What kinds of disciplines was he trained in? Are there pictures of those guys in his gym? What was it like to be a kickboxer back in the 1970a-1980s? And where did this style of kickboxing come from anyway? In short, I started to ask all of the very basic questions that would give any martial artist a chance to talk about their “lineage.”

What happened next surprised us both. James, who understood and shared my interest in martial arts studies, found that he did not have much to say. He could tell me about his relationship with his trainer, but he didn’t know that much about how he had gotten into the fight game or where his specific skills came from.

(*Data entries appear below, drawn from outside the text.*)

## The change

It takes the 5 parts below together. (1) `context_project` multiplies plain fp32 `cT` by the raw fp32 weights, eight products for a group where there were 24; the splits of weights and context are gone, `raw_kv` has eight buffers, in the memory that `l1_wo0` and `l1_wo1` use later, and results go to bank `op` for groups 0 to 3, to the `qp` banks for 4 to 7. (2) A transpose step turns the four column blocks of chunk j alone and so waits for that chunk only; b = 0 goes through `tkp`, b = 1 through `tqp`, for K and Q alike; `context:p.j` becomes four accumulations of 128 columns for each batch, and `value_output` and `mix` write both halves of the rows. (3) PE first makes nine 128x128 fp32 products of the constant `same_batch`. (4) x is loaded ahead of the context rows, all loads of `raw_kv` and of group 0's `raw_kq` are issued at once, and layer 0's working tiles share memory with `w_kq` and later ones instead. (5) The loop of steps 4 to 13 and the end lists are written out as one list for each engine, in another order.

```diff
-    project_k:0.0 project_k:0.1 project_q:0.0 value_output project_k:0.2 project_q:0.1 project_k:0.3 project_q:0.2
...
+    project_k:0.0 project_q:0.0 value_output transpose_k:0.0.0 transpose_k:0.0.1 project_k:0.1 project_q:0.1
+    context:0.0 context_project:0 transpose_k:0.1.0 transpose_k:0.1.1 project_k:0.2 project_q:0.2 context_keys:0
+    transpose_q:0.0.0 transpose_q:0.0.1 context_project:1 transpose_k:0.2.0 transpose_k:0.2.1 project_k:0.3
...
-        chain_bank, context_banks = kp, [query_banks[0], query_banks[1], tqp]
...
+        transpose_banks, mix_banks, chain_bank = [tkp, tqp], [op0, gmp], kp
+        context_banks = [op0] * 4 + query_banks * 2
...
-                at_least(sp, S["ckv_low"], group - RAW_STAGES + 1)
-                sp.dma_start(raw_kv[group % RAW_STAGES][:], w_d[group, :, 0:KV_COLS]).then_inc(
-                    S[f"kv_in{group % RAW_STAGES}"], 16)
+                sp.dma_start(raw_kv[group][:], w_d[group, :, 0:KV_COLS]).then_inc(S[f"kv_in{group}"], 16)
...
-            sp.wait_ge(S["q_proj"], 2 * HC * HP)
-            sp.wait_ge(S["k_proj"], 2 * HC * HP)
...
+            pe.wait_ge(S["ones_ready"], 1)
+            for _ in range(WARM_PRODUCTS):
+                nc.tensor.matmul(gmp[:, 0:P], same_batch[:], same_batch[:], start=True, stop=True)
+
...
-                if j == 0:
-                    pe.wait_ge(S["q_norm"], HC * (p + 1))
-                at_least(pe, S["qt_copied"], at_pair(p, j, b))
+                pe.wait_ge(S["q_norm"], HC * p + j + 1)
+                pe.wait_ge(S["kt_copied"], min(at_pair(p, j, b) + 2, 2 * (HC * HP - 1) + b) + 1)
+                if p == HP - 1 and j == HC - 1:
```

He could talk about some of his teacher’s better known fights, but he didn’t really know that much about the environment that he came out of. Nor had he ever thought to ask about the deep history of kickboxing.

Lineages in the Traditional Chinese Martial Arts

I say that this surprised us both because James was familiar with some aspects of the Chinese martial arts. He wanted to cross-train in Wing Chun, was a huge Bruce Lee fan and had a deep interest in Jeet Kune Do. James knew about lineages as they existed in the Chinese martial arts and he understood what I was driving at. He knew specific lineage narratives for Wing Chun, Taiji and the Gospel according to Bruce. But it had never occurred to him that these sorts of modes of social organization could (or should) apply to the world of Kickboxing.

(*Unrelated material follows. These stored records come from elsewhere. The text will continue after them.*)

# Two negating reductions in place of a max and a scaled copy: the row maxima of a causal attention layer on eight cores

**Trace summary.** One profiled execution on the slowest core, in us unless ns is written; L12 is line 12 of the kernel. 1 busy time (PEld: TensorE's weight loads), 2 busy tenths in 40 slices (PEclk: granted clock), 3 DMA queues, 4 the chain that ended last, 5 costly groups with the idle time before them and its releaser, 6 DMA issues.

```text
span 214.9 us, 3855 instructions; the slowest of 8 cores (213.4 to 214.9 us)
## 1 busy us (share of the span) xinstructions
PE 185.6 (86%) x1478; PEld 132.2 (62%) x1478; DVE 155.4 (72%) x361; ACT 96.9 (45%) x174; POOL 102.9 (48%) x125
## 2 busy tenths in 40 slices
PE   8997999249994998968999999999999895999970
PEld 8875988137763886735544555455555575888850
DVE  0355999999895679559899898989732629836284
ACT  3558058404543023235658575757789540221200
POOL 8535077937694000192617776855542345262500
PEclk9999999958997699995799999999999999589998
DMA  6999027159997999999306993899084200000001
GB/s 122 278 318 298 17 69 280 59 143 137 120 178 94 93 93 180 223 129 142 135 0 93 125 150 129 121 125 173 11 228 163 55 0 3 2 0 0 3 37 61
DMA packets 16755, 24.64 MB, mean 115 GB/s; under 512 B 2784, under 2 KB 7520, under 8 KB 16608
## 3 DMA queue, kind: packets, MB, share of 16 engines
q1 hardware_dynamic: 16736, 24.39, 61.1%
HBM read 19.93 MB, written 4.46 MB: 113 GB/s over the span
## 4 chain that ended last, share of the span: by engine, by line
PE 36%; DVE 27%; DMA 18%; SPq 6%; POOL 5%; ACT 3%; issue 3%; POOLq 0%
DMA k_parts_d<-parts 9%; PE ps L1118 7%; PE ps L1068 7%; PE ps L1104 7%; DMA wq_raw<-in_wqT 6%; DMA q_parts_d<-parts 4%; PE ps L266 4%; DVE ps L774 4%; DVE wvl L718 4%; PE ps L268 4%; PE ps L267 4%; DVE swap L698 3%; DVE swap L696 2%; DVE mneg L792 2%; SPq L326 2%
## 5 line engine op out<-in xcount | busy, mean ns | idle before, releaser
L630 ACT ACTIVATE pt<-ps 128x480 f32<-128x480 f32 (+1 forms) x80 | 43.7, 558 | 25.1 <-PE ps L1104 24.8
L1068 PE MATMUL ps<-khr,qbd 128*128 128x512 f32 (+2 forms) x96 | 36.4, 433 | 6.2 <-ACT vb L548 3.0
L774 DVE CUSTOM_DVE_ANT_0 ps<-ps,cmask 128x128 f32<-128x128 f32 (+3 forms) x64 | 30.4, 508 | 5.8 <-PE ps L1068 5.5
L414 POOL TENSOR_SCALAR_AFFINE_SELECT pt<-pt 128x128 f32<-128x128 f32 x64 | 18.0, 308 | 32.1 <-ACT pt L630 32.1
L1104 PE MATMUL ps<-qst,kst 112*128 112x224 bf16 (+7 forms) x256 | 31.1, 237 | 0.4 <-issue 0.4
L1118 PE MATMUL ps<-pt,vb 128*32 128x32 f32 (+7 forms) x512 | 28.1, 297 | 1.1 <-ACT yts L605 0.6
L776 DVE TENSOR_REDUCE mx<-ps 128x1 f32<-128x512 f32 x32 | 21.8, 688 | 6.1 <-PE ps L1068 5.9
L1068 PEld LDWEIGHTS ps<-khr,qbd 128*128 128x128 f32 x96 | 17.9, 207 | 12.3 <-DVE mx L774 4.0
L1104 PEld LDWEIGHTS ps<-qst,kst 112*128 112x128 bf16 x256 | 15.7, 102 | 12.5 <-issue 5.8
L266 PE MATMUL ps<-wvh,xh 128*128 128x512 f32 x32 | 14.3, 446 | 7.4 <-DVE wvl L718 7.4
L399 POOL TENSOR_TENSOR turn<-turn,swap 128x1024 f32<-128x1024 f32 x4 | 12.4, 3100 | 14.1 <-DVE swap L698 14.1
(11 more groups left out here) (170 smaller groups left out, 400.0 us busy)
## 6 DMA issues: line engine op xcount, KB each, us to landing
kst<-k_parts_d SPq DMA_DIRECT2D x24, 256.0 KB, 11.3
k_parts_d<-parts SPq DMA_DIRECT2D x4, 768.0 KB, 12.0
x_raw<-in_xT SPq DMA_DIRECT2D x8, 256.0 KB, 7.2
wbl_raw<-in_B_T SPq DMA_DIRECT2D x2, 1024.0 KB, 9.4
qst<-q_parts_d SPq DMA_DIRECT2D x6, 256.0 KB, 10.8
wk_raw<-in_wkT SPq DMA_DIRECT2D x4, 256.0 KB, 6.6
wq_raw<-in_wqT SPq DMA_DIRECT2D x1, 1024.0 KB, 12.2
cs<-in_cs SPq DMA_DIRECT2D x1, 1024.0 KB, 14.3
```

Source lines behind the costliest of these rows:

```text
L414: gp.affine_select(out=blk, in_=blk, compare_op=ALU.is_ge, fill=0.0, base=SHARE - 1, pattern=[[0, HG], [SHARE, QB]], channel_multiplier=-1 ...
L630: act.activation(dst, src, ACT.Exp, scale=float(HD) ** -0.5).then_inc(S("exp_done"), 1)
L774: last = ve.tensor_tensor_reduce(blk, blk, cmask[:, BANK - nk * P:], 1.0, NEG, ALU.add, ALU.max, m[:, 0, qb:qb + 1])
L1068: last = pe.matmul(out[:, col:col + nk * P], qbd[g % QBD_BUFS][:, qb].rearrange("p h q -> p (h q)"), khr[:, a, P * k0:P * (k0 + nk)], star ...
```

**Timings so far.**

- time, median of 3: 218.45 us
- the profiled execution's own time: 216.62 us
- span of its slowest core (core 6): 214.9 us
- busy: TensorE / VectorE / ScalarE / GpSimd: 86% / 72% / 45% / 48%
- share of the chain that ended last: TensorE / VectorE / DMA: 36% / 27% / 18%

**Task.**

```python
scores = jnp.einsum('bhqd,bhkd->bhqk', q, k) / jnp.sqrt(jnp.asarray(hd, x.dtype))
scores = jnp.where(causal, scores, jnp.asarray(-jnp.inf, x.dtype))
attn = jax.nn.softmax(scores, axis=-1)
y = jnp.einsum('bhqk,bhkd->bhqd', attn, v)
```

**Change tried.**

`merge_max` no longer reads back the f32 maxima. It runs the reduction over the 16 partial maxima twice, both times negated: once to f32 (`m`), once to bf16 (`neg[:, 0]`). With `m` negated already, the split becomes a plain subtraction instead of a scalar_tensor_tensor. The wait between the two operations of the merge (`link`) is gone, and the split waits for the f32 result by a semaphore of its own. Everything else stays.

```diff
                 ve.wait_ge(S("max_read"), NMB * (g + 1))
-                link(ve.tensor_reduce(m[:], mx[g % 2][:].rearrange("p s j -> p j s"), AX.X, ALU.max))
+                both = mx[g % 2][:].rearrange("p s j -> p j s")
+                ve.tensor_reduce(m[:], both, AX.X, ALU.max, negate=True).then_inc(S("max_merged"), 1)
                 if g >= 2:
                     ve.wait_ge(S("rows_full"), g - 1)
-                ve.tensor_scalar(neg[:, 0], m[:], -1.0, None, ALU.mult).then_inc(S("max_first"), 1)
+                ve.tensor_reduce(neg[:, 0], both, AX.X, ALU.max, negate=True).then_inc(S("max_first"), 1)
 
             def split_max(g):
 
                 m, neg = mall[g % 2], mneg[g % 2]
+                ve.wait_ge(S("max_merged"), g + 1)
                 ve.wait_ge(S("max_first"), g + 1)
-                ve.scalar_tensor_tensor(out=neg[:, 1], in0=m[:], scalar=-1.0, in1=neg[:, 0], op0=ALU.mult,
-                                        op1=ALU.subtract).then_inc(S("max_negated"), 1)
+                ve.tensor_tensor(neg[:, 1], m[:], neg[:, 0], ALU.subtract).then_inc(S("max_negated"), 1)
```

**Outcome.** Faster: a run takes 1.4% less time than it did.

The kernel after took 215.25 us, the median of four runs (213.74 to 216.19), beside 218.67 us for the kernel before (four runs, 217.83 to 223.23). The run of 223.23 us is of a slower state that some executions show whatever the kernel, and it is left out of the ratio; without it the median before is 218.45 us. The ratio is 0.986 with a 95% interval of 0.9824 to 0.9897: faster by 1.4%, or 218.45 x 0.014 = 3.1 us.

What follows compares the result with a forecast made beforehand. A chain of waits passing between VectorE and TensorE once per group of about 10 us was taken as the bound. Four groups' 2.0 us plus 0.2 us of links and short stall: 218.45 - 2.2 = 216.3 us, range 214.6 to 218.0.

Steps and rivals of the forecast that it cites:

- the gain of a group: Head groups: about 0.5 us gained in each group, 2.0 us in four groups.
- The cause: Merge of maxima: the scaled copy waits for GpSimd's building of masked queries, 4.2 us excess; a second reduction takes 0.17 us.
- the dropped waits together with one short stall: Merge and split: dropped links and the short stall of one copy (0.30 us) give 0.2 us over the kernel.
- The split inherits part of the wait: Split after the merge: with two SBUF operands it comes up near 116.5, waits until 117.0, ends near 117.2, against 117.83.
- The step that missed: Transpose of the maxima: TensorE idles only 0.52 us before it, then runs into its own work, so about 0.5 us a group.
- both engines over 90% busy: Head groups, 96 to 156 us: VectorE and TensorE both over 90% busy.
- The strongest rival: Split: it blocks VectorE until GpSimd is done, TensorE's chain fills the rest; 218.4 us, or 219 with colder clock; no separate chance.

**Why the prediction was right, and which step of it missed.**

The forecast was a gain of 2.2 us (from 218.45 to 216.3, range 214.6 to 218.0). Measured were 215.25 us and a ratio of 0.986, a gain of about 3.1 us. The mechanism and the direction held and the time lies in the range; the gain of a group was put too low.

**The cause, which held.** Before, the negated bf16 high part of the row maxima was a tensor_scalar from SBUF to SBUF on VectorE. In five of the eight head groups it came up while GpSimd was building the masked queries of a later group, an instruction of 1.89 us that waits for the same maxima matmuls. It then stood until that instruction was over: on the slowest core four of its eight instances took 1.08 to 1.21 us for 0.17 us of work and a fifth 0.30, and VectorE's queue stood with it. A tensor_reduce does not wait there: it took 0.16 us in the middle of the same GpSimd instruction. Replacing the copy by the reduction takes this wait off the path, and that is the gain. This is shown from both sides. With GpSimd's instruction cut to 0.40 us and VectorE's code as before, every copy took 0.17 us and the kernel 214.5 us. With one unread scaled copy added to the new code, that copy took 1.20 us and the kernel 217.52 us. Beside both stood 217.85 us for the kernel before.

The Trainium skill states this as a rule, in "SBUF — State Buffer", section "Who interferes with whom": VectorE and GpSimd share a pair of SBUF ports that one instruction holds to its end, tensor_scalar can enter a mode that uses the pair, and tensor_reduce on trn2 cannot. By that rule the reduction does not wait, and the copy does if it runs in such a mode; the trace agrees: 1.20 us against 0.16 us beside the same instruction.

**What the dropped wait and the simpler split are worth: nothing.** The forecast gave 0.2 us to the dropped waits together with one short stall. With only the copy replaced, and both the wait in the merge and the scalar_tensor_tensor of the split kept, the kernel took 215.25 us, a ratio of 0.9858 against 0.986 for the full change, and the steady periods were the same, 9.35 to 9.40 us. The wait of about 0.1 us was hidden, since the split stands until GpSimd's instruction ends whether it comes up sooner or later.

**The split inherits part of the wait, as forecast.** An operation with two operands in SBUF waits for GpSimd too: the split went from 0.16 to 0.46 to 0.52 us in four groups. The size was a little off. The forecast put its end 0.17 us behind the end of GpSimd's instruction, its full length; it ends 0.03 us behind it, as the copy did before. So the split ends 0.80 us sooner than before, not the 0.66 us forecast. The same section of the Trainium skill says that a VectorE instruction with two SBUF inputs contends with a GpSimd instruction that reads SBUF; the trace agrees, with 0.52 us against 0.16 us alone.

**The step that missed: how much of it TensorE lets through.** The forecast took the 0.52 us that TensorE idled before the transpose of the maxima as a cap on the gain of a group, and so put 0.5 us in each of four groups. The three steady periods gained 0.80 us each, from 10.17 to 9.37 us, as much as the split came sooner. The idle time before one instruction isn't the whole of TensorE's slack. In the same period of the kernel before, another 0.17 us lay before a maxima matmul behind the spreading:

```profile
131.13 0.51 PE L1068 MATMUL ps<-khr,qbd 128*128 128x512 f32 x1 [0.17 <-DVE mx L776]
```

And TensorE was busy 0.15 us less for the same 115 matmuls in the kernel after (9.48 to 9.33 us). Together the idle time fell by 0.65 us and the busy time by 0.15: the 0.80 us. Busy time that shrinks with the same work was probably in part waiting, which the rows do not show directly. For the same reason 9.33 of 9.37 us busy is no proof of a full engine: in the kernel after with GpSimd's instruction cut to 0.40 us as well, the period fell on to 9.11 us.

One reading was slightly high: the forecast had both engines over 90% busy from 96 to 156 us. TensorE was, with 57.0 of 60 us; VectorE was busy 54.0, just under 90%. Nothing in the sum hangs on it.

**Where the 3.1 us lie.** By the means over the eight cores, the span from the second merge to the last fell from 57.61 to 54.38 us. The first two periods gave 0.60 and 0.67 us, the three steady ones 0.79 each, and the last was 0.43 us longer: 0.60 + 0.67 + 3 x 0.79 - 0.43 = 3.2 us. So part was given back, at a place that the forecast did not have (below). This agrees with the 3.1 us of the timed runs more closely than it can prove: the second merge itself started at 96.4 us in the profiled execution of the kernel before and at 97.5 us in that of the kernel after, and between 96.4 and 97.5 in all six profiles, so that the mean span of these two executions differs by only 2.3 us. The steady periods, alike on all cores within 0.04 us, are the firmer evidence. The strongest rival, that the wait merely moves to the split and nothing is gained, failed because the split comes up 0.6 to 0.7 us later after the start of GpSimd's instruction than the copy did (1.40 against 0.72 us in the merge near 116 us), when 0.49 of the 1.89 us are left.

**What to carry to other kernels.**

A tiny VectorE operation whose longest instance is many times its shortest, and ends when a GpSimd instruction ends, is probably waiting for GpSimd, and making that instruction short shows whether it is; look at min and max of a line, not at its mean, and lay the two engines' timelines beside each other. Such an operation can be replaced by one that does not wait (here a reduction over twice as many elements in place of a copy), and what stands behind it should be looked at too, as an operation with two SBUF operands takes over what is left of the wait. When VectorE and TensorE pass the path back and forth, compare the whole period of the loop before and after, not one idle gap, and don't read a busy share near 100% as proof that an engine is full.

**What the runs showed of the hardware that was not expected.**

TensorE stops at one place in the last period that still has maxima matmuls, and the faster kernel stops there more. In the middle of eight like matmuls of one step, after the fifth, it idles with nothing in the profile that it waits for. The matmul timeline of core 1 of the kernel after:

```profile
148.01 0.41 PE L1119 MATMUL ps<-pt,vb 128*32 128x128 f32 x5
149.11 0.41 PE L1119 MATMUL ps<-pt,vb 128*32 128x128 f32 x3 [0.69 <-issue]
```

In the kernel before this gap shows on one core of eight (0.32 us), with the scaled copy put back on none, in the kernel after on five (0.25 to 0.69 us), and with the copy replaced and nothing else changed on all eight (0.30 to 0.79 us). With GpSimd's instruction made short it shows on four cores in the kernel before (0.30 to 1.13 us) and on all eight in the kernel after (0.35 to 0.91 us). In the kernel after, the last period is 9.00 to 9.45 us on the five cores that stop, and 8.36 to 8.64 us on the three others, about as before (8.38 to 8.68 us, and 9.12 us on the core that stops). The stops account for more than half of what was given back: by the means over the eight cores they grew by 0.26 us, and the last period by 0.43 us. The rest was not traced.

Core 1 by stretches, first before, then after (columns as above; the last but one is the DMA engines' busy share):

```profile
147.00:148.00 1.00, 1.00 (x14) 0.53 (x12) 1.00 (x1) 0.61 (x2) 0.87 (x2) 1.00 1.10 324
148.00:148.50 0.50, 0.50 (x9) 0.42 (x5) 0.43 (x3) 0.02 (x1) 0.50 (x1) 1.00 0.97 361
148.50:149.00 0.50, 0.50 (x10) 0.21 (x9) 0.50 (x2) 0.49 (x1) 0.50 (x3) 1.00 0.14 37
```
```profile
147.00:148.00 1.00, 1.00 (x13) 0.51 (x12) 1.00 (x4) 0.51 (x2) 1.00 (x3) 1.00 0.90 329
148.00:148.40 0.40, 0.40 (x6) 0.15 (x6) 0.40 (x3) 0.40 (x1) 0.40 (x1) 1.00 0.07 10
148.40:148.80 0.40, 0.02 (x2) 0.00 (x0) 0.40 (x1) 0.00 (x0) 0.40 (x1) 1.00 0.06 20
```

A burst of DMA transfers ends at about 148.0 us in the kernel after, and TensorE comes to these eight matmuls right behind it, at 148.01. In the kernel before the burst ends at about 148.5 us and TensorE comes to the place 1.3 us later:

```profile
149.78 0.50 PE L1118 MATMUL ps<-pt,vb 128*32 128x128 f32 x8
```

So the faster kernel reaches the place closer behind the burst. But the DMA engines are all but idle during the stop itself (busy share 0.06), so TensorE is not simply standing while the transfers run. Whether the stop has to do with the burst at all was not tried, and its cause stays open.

In Wing Chun we both knew that you called your teacher’s (Sifu) teacher “Sigung.” Lineages have a specific kinship terminology that defines everyone’s relationship with regards to both the speaker and the creator of the system. In Kickboxing things weren’t as clear. It wasn’t simply a matter of substituting “Coach” for “Sifu.” James couldn’t tell me who his trainer’s coaches had been because it really didn’t matter. It had just never come up. He followed his trainer (with almost filial devotion) because he had been a champion as a younger man and his teaching methods got results. That was it.

The more I listened to the conversations that arose organically, the more I realized that I had been asking the wrong questions to really understand the nature of this community.

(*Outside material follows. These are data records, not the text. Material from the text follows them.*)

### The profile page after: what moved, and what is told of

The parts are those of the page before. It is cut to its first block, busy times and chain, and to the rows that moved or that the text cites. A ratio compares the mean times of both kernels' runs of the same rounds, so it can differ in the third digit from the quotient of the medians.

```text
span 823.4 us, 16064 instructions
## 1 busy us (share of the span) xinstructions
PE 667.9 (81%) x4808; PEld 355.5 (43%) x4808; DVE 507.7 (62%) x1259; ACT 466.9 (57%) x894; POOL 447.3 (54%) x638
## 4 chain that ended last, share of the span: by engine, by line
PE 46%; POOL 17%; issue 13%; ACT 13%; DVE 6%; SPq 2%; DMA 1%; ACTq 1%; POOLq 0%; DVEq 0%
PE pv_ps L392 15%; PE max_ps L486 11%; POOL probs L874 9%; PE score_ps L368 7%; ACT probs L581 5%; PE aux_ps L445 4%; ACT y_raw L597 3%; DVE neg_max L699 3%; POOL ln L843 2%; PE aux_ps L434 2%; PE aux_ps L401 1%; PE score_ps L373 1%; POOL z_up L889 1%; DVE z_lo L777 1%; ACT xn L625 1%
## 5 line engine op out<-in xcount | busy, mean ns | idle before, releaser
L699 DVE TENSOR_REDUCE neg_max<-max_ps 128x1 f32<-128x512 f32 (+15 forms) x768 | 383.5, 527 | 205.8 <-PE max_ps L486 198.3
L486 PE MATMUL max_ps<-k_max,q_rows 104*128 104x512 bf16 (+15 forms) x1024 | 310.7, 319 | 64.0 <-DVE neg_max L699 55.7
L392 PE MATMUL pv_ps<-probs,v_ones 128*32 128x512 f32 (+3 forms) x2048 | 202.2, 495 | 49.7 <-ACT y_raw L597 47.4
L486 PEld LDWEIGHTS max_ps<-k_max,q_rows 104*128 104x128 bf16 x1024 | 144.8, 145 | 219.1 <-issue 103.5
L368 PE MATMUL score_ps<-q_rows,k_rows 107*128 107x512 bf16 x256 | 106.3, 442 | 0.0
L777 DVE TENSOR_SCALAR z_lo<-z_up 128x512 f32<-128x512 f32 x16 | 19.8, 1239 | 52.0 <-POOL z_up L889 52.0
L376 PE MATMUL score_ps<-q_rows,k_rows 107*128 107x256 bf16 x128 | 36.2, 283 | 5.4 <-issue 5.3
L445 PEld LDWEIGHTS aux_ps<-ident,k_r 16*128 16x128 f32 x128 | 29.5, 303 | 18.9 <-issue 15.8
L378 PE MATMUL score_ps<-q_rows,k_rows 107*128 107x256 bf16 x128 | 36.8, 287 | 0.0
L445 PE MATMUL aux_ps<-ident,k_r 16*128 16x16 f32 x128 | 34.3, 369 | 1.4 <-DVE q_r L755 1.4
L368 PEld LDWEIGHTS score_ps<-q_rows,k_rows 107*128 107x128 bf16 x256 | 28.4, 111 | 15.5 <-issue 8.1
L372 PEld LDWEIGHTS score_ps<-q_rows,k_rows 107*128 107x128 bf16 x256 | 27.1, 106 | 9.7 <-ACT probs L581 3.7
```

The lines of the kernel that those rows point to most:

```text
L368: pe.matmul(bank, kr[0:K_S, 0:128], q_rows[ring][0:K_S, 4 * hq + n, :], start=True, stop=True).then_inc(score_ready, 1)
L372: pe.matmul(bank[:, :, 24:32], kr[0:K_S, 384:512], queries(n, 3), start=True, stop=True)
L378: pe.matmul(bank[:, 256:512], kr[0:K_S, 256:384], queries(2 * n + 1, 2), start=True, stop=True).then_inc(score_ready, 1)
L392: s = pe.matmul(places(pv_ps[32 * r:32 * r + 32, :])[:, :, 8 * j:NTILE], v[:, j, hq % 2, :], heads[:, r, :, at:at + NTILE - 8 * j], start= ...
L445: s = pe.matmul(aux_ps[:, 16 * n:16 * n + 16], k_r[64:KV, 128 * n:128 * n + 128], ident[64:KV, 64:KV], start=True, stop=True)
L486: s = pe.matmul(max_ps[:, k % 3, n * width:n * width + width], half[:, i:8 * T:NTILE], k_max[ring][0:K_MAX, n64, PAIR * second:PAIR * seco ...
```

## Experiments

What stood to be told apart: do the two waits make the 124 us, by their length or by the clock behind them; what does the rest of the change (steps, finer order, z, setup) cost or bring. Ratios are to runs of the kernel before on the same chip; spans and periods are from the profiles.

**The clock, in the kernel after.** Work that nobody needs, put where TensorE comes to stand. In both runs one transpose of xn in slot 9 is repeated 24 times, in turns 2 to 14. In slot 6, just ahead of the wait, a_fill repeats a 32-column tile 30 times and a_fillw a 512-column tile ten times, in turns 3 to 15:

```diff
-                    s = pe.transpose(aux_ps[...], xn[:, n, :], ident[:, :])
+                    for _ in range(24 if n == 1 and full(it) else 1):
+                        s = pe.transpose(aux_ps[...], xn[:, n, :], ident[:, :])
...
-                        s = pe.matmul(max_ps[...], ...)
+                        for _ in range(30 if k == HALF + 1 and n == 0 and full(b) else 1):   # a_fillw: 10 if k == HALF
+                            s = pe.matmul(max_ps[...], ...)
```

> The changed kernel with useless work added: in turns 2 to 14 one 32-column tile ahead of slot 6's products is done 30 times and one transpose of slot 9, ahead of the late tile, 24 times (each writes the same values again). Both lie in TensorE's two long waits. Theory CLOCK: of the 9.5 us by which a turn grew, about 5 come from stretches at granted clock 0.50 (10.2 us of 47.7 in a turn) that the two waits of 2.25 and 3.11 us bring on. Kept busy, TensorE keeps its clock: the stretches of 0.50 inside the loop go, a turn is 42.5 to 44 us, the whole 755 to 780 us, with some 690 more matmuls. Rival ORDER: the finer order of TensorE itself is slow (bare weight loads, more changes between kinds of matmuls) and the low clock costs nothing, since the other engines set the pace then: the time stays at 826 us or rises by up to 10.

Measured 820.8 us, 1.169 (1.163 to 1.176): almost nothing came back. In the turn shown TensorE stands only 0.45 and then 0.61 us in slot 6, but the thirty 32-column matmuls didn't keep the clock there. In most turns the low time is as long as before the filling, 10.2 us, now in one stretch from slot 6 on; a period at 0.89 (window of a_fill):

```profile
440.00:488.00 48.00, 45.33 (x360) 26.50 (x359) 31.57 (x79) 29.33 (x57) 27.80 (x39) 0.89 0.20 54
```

As I spent more time with this group I quickly learned that all of my questions had straight forward answers. The information was out there. In fact, Jame’s trainer turned out to be full of fascinating historical reminisces and could explain the evolution of the local Kickboxing community in excruciating detail. Yet while everyone involved agreed that this sort of stuff was fascinating, it wasn’t what you indoctrinated new students into.

Of course that is exactly what we tend to do in the Chinese martial arts. We don’t just teach you basic punching, kicking and footwork skills in the first few months of class. We also set aside time to tell the lineage creation stories, to fill you in on proper modes of address, and explain in some detail who those guys in the pictures are that you bow to at the start and end of every class. This is a critical part of becoming a member of a Kung Fu “family” or “clan.